The problems with the proposed transit accessibility standard under the AODA go far beyond the issue of announcing bus stops. This is not a situation where the McGuinty Government can simply patch up this one small part of that standard, and leave the rest of its similarly seriously inadequate provisions regarding all other disabilities in place. To see what’s wrong with that proposed standard, visit: http://www.www.aodaalliance.org/2007-ontario-election/please-tell-the-ontario-government-whether-you-support-the-aoda-alliances-brief-on-the-proposed-transportation-accessibility-standard/
The Ontario Human Rights Commission condemned the McGuinty Government’s proposed transit accessibility standard as falling well short of the Ontario Human Rights Code’s requirements. For more details, visit: http://www.www.aodaalliance.org/whats-new/newsub2011/human-rights-commission-slams-mcguinty-governments-weak-proposed-transportation-accessibility-standard-for-falling-well-below-human-rights-code-requirements/
Third, this case points out the hardships which the McGuinty Government’s forthcoming privatization of human rights enforcement will inflict on all discrimination victims in Ontario. After June 30, 2008, if a blind person wants to bring the same case against their local municipal transit authority and to get an individual remedy, they will have to investigate it themselves, and find a lawyer to prosecute it. If the Human Rights Commission decides to bring its own case without an individual discrimination victim, it will have less power to do so than in the past. The Human Rights Commission will have no role in enforcing individual remedies.

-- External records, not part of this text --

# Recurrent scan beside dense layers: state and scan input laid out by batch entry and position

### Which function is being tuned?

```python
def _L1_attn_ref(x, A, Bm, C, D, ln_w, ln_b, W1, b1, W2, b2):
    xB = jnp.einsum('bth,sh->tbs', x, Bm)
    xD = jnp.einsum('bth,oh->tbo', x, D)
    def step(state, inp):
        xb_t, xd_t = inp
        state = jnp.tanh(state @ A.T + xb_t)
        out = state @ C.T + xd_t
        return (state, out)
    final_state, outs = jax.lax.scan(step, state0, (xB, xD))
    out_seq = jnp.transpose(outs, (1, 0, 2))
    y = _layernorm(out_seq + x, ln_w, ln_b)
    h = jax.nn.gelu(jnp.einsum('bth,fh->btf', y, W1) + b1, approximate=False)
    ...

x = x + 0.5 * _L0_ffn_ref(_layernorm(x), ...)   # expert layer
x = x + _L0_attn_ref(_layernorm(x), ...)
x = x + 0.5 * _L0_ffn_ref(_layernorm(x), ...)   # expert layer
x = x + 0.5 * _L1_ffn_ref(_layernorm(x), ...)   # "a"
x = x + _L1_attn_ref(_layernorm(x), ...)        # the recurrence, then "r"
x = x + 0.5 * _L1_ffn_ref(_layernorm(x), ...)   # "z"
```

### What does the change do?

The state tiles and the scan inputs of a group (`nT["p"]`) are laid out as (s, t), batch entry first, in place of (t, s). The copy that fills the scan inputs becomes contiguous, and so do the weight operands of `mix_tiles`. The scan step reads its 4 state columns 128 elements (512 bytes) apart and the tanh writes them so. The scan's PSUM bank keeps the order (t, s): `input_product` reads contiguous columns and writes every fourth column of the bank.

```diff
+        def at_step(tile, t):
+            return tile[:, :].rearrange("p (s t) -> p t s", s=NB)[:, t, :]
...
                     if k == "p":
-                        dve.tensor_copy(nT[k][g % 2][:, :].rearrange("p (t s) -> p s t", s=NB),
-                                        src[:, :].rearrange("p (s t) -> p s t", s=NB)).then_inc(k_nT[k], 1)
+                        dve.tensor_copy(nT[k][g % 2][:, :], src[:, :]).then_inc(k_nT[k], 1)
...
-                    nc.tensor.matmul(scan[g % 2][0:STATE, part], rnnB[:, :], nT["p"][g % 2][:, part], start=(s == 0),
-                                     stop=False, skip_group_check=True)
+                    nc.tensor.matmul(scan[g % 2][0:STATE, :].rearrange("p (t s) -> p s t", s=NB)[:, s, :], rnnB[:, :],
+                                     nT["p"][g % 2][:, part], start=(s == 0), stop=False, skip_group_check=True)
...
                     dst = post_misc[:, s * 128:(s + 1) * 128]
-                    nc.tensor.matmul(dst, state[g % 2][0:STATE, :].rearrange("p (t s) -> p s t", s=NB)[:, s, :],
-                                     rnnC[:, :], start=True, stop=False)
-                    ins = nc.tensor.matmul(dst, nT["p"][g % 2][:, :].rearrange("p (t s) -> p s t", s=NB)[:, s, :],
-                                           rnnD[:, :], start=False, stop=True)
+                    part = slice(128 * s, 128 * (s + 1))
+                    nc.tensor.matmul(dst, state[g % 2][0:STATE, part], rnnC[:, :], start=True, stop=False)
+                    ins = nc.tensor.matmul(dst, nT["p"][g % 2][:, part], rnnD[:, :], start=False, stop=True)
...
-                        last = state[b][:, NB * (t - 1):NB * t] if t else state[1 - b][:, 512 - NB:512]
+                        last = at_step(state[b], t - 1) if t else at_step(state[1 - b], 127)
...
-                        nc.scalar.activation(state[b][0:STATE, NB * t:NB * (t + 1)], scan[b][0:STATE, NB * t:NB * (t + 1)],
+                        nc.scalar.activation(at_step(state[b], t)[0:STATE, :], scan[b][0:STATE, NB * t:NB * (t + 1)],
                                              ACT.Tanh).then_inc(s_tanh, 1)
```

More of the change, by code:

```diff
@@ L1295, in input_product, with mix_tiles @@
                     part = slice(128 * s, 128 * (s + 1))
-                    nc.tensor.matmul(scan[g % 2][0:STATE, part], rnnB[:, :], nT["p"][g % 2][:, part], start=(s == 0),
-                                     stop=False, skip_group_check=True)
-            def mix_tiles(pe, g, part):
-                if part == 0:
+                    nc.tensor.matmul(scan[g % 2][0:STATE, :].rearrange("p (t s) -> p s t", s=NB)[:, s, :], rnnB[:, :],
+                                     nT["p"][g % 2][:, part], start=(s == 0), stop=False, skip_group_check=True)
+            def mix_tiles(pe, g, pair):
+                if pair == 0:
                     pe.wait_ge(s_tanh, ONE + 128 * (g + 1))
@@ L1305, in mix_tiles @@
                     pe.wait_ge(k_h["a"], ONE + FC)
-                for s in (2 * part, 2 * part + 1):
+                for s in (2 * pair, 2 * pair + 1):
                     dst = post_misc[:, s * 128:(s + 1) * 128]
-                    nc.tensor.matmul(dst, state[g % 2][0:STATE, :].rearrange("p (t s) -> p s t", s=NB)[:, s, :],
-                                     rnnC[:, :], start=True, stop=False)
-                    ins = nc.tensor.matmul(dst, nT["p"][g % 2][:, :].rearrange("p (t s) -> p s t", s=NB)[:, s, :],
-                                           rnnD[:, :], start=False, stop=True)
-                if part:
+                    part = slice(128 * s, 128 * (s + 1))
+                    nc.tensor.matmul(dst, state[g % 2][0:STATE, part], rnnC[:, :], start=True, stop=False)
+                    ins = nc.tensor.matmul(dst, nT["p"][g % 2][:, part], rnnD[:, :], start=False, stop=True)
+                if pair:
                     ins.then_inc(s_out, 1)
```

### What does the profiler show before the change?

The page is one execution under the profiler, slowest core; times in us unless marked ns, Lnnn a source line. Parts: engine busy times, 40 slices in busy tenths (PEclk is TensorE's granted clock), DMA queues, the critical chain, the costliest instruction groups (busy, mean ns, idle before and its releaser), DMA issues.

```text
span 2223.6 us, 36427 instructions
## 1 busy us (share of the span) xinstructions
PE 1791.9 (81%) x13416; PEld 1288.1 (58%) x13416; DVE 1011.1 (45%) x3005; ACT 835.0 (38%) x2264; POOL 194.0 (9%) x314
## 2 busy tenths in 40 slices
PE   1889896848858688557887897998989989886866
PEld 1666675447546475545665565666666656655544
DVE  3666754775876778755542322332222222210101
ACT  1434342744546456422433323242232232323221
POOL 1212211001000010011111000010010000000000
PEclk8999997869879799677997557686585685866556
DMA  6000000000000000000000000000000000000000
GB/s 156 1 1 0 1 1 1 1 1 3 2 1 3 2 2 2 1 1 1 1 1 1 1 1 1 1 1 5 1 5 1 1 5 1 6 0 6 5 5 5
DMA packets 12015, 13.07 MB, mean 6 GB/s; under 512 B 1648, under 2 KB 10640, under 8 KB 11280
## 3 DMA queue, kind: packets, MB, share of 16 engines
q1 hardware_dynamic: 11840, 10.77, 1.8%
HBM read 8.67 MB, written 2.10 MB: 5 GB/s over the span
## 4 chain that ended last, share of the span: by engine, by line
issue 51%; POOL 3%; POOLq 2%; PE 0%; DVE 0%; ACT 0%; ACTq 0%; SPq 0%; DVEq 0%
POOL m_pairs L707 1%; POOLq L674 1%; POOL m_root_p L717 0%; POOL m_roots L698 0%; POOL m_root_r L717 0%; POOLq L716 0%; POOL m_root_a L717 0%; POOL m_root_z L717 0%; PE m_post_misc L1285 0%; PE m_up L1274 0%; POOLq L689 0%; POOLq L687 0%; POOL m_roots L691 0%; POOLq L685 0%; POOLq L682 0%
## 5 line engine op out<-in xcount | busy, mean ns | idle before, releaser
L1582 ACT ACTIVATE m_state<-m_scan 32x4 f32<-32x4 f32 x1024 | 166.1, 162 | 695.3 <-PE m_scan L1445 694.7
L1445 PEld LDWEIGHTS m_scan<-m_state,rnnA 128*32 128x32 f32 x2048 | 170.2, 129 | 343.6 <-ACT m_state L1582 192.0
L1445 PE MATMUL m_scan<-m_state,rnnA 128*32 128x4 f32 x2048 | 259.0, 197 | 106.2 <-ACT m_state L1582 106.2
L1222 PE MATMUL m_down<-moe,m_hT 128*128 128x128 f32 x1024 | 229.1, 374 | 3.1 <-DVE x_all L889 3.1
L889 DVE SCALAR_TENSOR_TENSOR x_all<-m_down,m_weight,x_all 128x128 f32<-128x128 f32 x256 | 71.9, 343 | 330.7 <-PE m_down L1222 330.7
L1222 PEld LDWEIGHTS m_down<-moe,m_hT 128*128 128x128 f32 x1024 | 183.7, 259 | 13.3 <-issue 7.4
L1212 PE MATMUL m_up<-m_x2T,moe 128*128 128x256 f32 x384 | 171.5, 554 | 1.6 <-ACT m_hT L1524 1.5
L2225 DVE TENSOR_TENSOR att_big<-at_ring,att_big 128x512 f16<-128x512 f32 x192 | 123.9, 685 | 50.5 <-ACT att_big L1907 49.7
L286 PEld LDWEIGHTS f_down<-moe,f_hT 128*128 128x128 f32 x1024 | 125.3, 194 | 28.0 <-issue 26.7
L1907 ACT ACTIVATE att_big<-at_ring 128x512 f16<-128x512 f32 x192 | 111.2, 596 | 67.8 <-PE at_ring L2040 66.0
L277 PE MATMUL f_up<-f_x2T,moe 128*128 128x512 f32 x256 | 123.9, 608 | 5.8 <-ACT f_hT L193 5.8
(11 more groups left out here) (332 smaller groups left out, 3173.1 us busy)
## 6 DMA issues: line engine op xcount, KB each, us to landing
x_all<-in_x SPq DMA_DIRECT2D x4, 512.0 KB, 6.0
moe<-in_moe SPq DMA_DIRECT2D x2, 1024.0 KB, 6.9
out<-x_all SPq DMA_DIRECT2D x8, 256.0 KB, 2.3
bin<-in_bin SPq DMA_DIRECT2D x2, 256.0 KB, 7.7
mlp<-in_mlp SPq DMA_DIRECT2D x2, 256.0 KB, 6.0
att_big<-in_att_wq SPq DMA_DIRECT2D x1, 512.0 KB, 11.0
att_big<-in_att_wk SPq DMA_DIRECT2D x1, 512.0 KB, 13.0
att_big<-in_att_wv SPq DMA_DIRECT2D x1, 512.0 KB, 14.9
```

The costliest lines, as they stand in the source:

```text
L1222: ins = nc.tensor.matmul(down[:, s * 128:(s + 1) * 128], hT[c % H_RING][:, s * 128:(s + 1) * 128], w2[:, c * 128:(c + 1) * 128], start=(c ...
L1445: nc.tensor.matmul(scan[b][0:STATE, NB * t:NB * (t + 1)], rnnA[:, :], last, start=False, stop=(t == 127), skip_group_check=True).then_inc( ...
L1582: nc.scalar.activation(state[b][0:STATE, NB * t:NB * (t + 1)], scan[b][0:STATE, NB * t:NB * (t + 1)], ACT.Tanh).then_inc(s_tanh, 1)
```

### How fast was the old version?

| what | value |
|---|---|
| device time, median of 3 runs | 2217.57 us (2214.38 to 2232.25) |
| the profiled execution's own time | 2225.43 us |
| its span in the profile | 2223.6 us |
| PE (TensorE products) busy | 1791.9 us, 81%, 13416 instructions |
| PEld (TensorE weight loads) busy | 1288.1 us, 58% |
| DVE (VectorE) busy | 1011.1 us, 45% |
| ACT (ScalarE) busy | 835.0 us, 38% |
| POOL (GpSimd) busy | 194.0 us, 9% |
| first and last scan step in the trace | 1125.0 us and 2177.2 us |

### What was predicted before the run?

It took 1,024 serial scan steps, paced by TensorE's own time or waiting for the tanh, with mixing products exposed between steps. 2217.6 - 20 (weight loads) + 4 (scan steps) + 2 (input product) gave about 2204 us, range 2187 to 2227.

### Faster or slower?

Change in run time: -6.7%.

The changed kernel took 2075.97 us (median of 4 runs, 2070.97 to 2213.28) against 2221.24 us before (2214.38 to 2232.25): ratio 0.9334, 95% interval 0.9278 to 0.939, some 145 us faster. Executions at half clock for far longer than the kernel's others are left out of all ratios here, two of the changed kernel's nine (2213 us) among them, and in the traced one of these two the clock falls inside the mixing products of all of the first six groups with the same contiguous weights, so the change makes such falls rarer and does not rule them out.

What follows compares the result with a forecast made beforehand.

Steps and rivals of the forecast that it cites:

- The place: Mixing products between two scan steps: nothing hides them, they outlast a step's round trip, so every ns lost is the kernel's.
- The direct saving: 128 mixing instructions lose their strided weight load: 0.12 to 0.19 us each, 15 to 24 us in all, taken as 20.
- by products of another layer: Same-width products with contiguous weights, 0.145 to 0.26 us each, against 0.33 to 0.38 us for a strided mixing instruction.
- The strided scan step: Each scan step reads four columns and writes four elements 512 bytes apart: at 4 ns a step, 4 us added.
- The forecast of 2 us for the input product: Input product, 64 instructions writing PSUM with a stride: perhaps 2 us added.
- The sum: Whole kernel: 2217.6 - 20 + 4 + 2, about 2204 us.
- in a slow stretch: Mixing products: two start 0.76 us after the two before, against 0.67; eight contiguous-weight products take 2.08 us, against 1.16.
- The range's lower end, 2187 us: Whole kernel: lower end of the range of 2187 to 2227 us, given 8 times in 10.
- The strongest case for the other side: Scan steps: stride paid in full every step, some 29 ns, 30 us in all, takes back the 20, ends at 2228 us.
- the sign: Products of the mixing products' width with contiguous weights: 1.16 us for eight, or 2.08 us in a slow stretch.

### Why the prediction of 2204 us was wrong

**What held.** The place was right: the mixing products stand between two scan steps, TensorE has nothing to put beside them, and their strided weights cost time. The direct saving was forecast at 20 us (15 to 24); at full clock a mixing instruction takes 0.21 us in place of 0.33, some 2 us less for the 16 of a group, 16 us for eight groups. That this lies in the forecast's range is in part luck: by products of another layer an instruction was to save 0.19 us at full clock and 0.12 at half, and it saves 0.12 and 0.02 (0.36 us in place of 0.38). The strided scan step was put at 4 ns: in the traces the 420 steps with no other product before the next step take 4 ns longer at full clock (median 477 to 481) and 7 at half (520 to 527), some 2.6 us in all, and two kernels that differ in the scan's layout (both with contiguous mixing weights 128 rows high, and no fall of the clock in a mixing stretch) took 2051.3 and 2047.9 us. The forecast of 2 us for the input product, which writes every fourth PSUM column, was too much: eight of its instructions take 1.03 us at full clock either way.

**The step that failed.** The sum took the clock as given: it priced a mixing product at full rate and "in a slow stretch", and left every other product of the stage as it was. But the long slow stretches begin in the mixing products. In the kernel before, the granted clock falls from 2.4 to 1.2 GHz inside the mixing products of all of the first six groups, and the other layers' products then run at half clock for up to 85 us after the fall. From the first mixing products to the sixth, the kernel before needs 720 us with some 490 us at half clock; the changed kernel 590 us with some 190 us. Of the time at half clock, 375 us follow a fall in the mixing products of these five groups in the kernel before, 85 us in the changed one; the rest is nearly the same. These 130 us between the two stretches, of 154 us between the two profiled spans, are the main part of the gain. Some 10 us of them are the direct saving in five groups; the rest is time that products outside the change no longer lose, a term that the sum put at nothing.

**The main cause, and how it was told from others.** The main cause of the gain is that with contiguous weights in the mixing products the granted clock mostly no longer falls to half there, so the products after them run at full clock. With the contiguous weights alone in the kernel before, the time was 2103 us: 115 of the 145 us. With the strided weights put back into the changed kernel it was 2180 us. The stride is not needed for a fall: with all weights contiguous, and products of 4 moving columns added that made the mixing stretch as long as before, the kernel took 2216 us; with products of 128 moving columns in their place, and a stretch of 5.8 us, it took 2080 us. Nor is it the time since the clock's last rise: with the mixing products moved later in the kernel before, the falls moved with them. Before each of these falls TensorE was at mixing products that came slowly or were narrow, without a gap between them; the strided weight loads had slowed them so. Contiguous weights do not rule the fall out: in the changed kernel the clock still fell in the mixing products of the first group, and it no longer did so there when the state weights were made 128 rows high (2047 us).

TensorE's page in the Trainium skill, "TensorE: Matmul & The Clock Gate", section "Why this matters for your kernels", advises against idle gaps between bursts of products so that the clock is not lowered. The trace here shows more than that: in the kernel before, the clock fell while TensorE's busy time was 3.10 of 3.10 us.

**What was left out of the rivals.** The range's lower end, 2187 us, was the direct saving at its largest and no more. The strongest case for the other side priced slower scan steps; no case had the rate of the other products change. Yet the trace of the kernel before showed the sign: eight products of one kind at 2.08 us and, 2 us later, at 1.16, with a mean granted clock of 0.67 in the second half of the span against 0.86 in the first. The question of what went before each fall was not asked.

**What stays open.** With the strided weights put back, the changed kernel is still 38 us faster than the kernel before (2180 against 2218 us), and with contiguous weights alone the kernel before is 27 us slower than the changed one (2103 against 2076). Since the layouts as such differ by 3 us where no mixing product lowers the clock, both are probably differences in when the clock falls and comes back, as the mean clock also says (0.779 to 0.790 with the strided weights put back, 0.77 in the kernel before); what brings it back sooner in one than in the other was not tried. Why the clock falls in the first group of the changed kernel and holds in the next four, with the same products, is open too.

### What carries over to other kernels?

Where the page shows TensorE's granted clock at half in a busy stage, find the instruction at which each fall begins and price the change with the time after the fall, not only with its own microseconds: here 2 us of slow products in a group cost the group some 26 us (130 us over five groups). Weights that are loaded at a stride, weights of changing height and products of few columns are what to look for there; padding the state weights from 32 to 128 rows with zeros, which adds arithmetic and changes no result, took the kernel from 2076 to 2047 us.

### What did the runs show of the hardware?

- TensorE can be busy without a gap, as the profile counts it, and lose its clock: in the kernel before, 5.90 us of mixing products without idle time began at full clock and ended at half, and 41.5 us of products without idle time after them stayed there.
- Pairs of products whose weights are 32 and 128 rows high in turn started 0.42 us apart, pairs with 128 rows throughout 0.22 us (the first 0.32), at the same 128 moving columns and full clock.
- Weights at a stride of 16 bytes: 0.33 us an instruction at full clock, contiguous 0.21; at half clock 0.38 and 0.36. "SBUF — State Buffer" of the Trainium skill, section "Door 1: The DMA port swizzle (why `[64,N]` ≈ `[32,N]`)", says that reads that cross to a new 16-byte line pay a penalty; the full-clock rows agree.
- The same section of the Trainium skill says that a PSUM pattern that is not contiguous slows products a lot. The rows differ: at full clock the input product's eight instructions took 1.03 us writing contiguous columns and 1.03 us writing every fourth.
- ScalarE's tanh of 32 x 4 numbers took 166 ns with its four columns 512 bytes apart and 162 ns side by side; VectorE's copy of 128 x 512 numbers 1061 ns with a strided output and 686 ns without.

To its credit, the Human Rights Commission has written to all Ontario transit providers, to find out what they are doing to comply with this recent transit ruling. However, the Commission must unequivocally commit to use its powers that still exist to bring a public interest case against each transit provider that doesn’t promptly and effectively comply with the law. Below see the Human Rights Commission’s letter to all Ontario transit authorities about this.
Finally, this case is a shocking illustration of what lengths a large government agency will go to, in order to fight against providing full and proper accessibility. In a November 22, 2007 guest column in the Toronto Star, David Lepofsky revealed that TTC had spent the extraordinary sum of $450,000 of tax-payers’ money on private lawyers to oppose his earlier case (to get all subway stops reliably announced) and his later case (to get all bus and streetcar stops announced) See the text of that column, below.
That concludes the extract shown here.